One important design point we keep in mind for all of the collections we’re working on is how to deal with concurrent modifications while a collection is being enumerated.  With the standard collections in the .NET Framework today, modifications to a collection invalidate any outstanding enumerators.  For example, consider the following code:

var q = new Queue<int>(new[] { 1, 2, 3, 4, 5 });
foreach (var item in q)
{
    if (item <= 5) q.Enqueue(item * 6);
}

This will compile fine, but upon execution, the call to q.Enqueue inside of the foreach loop will throw an InvalidOperationException: “Collection was modified after the enumerator was instantiated.”  In contrast, if you change the Queue<int> to a ConcurrentQueue<int>, e.g.:

var q = new ConcurrentQueue<int>(new[] { 1, 2, 3, 4, 5 });
foreach (var item in q)
{
    if (item <= 5) q.Enqueue(item * 6);
}

no exception will be thrown, and upon examination of the queue after the loop, you’ll find it to contain 10 elements.  This is an explicit design decision we’ve made to break the mold from the existing collections, the idea behind such a change in direction being that there are key scenarios where one thread needs to be enumerating while other threads are reading and writing to the collection (of course, as shown in this example, it could be the same thread reading and writing as the one enumerating).

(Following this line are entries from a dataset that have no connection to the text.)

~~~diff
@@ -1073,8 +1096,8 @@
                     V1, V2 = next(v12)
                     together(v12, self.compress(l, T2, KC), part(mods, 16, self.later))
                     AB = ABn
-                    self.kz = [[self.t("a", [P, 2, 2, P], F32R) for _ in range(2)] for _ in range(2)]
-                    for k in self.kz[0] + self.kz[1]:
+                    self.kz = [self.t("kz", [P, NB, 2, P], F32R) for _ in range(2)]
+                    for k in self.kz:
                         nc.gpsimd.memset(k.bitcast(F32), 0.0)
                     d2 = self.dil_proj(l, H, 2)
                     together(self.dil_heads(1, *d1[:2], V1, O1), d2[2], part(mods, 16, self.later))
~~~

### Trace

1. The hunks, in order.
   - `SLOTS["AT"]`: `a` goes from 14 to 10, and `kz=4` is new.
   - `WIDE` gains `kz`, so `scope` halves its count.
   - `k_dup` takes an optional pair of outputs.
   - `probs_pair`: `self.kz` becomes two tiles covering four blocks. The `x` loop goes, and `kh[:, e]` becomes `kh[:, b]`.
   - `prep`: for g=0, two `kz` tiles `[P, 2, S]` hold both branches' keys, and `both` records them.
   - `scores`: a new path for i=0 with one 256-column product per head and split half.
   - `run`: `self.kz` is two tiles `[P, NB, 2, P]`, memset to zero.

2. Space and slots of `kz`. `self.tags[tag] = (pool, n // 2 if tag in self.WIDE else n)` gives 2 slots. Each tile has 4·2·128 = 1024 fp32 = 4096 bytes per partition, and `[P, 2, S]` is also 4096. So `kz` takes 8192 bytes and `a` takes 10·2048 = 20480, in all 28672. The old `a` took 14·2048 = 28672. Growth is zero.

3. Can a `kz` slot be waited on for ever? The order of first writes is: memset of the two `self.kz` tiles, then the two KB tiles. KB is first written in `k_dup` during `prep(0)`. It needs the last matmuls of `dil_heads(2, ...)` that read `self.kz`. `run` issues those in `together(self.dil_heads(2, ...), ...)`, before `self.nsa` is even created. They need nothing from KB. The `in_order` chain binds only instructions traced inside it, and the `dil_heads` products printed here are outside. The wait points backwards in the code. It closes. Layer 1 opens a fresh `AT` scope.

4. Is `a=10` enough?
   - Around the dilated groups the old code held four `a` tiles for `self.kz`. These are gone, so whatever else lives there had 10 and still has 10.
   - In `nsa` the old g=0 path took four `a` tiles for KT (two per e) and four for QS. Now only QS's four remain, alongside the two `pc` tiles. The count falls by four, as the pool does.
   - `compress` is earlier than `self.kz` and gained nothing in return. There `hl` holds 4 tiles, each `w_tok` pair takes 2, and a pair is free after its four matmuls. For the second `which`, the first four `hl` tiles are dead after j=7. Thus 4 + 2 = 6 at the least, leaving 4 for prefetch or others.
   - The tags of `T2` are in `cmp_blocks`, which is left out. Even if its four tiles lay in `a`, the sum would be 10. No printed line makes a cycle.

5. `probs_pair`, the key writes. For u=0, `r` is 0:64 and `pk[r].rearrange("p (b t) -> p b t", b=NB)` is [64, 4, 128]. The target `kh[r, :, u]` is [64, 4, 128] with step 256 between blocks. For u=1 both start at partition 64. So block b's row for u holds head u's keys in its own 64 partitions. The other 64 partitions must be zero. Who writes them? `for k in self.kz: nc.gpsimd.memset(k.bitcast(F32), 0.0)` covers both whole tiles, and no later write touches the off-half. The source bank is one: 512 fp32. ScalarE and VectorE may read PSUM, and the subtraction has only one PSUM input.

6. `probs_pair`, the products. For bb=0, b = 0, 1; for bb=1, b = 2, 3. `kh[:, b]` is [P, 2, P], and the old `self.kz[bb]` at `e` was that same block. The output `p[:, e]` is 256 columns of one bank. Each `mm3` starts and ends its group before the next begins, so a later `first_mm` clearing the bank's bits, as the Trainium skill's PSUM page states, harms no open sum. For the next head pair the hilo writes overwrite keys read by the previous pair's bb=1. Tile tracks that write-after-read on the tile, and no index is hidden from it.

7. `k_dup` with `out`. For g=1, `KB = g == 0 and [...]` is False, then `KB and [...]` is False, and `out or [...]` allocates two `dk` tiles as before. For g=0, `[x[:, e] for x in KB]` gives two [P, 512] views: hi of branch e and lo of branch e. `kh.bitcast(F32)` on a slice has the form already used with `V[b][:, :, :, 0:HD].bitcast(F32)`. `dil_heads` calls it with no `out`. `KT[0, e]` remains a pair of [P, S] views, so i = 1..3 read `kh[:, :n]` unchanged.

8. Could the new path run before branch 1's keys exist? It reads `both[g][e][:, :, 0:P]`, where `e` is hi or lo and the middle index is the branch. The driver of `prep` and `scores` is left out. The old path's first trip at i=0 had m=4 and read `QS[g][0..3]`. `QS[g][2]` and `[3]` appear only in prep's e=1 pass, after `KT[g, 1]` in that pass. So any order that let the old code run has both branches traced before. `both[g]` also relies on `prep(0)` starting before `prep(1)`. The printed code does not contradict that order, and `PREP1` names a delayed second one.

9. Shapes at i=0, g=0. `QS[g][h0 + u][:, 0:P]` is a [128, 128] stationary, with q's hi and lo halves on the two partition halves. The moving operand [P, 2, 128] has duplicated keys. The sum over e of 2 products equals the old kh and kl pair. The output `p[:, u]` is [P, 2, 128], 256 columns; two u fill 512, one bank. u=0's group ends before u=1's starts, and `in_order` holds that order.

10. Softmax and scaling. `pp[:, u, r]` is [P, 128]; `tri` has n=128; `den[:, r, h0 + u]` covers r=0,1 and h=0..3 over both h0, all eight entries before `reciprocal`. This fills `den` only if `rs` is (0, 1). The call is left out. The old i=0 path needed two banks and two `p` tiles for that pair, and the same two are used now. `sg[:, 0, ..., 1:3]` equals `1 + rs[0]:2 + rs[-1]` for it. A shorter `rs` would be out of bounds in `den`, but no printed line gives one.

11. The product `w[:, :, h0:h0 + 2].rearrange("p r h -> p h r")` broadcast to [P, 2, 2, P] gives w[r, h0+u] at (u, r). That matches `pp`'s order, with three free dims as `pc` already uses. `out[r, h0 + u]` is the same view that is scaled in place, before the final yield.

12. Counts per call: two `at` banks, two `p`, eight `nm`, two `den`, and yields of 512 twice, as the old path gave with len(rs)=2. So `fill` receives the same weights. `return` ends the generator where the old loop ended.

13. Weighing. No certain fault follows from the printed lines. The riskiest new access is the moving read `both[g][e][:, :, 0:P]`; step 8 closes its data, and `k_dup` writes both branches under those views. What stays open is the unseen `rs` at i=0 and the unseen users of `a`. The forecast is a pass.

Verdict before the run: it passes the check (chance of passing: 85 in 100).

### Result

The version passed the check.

This does raise some questions, of course, especially around the guarantees that can be provided for such an enumeration.  If data is added to the list while another thread is enumerating, must that enumerating thread see the new data?  If data is removed while another thread is enumerating, must that enumerating thread not see the new data?  Is it acceptable for data to be observed twice in the same enumeration or not at all due to the organization of the collection being changed concurrently?  And so forth.  For some collections, like ConcurrentStack<T> and ConcurrentQueue<T>, we’re able to provide moment-in-time snapshot semantics, but for other collection types, doing so isn’t necessarily possible without incurring serious performance penalties.

Given this, we’re very curious to hear your feedback on a few things:

  1. Given the standard array of collections that exist in .NET, if you had thread-safe versions of them, are there scenarios where you would benefit from being able to enumerate concurrently with other threads modifying the same collection?  We already know about some, but we’d love to hear about more.
  2. Assuming you do have scenarios for #1, what are the minimum guarantees you’d need about the data returned in the enumerator for it to be useful?  For example, you could say for a thread-safe dictionary that if there are no concurrent modifications (adds/updates/removals), you’ll get back in the enumeration exactly what’s in the dictionary, and if there are concurrent accesses, you’ll never get back something that wasn’t in the dictionary, you may not see concurrent adds or updates, and you may still see items that are concurrently removed.
  3. If we did support enumeration on collections that were thread-safe in the face of concurrent modifications, would you ever want the ability to revert to the “throw on modifications” behavior?
  4. Finally, what are the most important collections that you’d like to see thread-safe and scalable counterparts for?

Thanks in advance for any input you may have!